◆ **Your task**:
A line containing "## What was changed" appears in the material below. Return exactly every line from the first through that one, and only those.

◆ **Task data**:
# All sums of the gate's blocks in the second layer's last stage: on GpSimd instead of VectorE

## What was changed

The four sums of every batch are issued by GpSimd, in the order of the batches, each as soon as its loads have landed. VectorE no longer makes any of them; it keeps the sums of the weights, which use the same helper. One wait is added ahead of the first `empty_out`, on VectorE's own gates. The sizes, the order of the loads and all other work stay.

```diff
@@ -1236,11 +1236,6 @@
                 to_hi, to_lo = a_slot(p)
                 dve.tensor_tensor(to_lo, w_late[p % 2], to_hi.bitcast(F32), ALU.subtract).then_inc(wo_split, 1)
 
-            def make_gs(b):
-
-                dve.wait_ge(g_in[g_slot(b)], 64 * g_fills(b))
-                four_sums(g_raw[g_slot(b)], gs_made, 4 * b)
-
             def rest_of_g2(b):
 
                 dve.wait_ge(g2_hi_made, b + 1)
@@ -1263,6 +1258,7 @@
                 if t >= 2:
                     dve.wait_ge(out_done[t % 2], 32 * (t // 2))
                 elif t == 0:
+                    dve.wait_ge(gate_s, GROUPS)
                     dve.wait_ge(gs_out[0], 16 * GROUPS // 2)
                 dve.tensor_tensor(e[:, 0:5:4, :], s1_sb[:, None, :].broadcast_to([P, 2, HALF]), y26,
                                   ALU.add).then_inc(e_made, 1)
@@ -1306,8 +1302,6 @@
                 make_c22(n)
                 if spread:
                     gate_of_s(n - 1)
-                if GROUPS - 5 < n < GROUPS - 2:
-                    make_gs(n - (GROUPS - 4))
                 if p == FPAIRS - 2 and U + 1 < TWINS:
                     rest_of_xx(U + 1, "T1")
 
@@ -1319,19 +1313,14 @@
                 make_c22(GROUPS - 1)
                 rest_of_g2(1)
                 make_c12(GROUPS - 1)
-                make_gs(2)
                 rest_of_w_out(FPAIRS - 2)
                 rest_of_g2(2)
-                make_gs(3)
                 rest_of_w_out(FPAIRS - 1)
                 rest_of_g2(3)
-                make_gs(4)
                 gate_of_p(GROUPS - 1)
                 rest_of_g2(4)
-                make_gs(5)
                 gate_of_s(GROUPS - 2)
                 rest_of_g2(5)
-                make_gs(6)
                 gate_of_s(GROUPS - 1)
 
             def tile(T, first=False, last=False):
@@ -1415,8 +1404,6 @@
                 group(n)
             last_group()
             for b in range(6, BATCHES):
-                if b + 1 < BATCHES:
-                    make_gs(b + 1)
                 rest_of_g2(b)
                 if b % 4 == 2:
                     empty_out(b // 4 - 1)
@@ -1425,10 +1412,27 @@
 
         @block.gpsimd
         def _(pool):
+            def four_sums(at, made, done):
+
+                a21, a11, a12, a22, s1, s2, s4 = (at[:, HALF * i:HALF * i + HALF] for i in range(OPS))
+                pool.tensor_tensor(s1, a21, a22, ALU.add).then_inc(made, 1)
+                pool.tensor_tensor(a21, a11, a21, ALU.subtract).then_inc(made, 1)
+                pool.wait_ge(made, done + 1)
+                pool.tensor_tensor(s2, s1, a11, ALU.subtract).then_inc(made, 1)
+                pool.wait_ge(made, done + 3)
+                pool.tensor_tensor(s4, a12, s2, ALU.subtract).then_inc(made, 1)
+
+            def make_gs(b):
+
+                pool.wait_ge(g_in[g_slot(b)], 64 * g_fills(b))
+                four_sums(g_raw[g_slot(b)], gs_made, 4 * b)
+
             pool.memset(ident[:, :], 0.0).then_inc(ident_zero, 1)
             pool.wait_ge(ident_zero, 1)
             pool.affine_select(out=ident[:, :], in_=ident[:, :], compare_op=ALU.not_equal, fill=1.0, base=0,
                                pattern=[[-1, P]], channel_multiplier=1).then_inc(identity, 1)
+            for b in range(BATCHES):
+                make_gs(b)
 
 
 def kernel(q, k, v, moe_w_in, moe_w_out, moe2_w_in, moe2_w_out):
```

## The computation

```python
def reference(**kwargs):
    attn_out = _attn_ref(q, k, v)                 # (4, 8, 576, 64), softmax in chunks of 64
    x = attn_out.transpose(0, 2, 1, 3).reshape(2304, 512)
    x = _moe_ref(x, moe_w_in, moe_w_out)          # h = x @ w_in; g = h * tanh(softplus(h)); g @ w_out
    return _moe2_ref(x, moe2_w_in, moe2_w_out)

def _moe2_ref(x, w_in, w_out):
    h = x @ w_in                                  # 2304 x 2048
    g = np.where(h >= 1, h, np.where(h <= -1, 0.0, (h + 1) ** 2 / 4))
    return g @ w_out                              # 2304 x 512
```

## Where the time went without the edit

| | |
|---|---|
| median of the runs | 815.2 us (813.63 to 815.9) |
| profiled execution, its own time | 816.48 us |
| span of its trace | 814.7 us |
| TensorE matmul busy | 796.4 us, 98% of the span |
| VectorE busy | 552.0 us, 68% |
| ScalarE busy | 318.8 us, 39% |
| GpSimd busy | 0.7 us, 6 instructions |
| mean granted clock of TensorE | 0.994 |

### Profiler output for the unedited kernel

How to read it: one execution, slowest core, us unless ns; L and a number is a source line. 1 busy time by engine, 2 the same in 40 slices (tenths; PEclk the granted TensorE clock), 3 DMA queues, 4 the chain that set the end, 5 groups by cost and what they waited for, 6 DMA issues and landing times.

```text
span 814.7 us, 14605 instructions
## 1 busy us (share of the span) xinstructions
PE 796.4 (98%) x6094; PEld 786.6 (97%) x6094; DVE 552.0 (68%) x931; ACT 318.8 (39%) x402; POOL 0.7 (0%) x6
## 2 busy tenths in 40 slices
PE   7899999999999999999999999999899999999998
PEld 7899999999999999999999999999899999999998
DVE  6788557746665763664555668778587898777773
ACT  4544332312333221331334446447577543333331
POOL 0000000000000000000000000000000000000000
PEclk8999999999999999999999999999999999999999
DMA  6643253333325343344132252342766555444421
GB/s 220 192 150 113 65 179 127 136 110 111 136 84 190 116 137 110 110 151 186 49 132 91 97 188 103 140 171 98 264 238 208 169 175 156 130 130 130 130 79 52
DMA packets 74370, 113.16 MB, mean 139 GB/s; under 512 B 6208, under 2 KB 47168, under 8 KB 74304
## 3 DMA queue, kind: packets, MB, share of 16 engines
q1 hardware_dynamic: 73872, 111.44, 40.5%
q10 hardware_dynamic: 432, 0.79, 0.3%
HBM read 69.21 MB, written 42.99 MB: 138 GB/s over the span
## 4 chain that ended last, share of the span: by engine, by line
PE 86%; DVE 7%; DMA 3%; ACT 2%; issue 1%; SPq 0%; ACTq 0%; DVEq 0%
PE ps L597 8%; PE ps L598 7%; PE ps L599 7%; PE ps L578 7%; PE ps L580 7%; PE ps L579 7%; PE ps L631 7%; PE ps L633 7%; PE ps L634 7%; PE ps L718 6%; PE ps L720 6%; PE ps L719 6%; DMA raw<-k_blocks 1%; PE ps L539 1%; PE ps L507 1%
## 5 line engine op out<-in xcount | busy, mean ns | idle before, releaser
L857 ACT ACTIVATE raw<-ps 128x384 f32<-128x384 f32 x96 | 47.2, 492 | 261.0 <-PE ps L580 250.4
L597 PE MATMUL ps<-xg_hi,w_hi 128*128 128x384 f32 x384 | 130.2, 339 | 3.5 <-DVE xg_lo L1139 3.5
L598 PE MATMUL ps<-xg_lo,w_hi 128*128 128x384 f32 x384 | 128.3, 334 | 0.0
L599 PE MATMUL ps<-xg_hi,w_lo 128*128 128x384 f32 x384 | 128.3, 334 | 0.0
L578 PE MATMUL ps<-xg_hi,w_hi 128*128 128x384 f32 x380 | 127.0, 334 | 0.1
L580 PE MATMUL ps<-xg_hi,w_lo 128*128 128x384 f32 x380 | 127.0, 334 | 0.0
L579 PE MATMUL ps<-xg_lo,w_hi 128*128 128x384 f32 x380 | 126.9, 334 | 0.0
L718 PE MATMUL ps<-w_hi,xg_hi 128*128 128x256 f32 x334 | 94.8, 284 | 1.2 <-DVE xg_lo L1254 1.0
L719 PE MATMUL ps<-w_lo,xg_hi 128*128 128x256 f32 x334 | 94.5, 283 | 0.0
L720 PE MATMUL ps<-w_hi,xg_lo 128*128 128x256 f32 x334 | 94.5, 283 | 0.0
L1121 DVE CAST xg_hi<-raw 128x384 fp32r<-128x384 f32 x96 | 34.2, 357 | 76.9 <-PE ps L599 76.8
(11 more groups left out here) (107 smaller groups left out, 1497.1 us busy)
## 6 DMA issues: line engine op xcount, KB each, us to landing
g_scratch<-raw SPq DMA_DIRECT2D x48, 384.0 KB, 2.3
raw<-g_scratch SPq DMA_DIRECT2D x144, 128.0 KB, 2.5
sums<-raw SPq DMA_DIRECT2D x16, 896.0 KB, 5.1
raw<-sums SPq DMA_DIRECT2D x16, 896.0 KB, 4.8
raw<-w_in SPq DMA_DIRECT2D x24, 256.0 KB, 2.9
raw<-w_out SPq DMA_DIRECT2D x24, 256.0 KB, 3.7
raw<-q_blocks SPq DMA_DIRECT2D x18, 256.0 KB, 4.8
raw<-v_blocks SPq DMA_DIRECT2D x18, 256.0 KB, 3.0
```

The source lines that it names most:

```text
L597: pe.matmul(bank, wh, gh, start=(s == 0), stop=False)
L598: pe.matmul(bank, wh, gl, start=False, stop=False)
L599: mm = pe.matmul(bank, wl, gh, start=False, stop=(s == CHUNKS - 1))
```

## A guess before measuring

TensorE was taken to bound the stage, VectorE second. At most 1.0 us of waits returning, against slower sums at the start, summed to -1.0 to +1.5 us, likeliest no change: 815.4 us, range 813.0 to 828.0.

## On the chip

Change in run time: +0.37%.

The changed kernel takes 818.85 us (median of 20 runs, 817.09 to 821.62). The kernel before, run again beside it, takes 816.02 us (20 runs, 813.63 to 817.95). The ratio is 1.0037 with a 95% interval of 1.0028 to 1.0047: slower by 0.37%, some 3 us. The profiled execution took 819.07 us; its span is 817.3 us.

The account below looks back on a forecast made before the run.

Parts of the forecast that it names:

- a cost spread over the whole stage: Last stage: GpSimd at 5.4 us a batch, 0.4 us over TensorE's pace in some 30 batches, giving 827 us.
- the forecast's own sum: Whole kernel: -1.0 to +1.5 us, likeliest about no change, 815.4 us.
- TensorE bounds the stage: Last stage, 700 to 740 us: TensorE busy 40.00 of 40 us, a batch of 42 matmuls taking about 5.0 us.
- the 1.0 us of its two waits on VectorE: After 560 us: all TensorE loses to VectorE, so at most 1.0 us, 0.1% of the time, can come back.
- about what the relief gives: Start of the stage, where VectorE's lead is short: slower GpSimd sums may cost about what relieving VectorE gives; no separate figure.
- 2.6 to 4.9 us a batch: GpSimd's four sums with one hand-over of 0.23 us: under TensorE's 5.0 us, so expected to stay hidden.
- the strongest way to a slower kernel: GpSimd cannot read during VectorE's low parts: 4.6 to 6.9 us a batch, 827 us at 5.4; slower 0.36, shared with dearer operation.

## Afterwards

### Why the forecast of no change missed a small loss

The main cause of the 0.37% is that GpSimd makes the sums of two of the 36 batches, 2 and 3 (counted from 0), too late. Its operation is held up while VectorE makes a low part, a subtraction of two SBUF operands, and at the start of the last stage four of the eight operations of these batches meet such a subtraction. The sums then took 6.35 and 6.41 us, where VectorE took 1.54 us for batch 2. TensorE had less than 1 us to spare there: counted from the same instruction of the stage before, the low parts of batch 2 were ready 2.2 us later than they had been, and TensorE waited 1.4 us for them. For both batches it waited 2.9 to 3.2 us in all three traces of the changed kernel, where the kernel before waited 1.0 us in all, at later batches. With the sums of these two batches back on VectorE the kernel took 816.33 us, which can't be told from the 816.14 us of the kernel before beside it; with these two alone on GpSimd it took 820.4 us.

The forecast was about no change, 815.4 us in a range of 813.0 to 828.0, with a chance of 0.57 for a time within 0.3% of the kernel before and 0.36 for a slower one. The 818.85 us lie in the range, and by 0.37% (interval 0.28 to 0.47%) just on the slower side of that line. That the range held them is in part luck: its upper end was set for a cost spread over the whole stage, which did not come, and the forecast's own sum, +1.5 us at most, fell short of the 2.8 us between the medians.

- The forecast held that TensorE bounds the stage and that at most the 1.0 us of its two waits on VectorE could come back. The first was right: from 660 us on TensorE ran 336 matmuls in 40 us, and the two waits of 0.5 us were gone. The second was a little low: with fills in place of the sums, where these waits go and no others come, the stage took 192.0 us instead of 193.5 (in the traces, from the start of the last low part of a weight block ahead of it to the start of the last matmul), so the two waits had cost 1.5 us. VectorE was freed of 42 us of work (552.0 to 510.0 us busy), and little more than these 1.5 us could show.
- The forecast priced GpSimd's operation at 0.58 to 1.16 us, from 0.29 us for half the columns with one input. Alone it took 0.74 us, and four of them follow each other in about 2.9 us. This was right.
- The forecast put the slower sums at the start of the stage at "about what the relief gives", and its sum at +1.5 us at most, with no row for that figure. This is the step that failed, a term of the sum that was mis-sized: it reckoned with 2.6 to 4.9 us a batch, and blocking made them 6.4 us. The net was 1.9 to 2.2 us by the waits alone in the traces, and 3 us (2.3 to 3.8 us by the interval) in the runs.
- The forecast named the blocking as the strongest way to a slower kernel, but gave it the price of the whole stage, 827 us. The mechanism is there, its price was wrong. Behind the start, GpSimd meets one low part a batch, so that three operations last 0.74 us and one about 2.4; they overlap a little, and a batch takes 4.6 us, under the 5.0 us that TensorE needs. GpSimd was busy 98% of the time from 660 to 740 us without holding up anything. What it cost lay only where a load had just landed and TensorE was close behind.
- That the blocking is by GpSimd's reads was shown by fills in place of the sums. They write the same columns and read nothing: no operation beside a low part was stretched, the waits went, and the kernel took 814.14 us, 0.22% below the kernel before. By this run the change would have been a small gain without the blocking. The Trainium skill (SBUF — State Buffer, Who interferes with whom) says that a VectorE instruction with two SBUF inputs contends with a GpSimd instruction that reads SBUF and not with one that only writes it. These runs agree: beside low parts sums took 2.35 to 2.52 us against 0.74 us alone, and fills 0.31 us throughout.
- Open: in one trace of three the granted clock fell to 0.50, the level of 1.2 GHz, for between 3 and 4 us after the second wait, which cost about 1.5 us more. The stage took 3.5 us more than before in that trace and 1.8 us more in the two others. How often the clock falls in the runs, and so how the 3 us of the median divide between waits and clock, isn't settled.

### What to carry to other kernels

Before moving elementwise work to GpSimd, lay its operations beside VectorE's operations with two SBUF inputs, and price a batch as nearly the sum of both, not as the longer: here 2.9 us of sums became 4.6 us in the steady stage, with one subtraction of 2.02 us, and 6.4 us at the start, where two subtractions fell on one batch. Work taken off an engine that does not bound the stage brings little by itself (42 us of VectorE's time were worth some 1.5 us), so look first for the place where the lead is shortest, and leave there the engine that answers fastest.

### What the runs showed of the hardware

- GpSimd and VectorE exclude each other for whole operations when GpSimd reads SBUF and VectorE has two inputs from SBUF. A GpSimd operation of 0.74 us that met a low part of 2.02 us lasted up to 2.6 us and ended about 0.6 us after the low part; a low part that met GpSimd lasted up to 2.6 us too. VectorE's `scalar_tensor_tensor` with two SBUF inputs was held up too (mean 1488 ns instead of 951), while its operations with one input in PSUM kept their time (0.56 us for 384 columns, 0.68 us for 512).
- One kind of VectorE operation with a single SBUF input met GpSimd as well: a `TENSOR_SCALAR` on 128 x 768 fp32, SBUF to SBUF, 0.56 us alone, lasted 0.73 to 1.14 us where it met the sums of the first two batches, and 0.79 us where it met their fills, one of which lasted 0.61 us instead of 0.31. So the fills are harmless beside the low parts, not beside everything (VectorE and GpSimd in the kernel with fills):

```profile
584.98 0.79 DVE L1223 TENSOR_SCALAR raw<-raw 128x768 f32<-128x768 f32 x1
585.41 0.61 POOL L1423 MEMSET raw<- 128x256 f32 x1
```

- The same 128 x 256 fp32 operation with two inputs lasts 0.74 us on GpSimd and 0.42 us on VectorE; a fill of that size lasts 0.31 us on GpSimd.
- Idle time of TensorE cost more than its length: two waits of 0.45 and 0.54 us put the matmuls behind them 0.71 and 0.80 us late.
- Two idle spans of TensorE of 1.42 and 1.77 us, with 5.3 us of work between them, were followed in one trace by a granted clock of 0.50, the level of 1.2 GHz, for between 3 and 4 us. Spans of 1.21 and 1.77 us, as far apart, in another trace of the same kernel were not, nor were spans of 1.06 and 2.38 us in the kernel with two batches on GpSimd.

◆ **Problem solution**:
# All sums of the gate's blocks in the second layer's last stage: on GpSimd instead of VectorE

## What was changed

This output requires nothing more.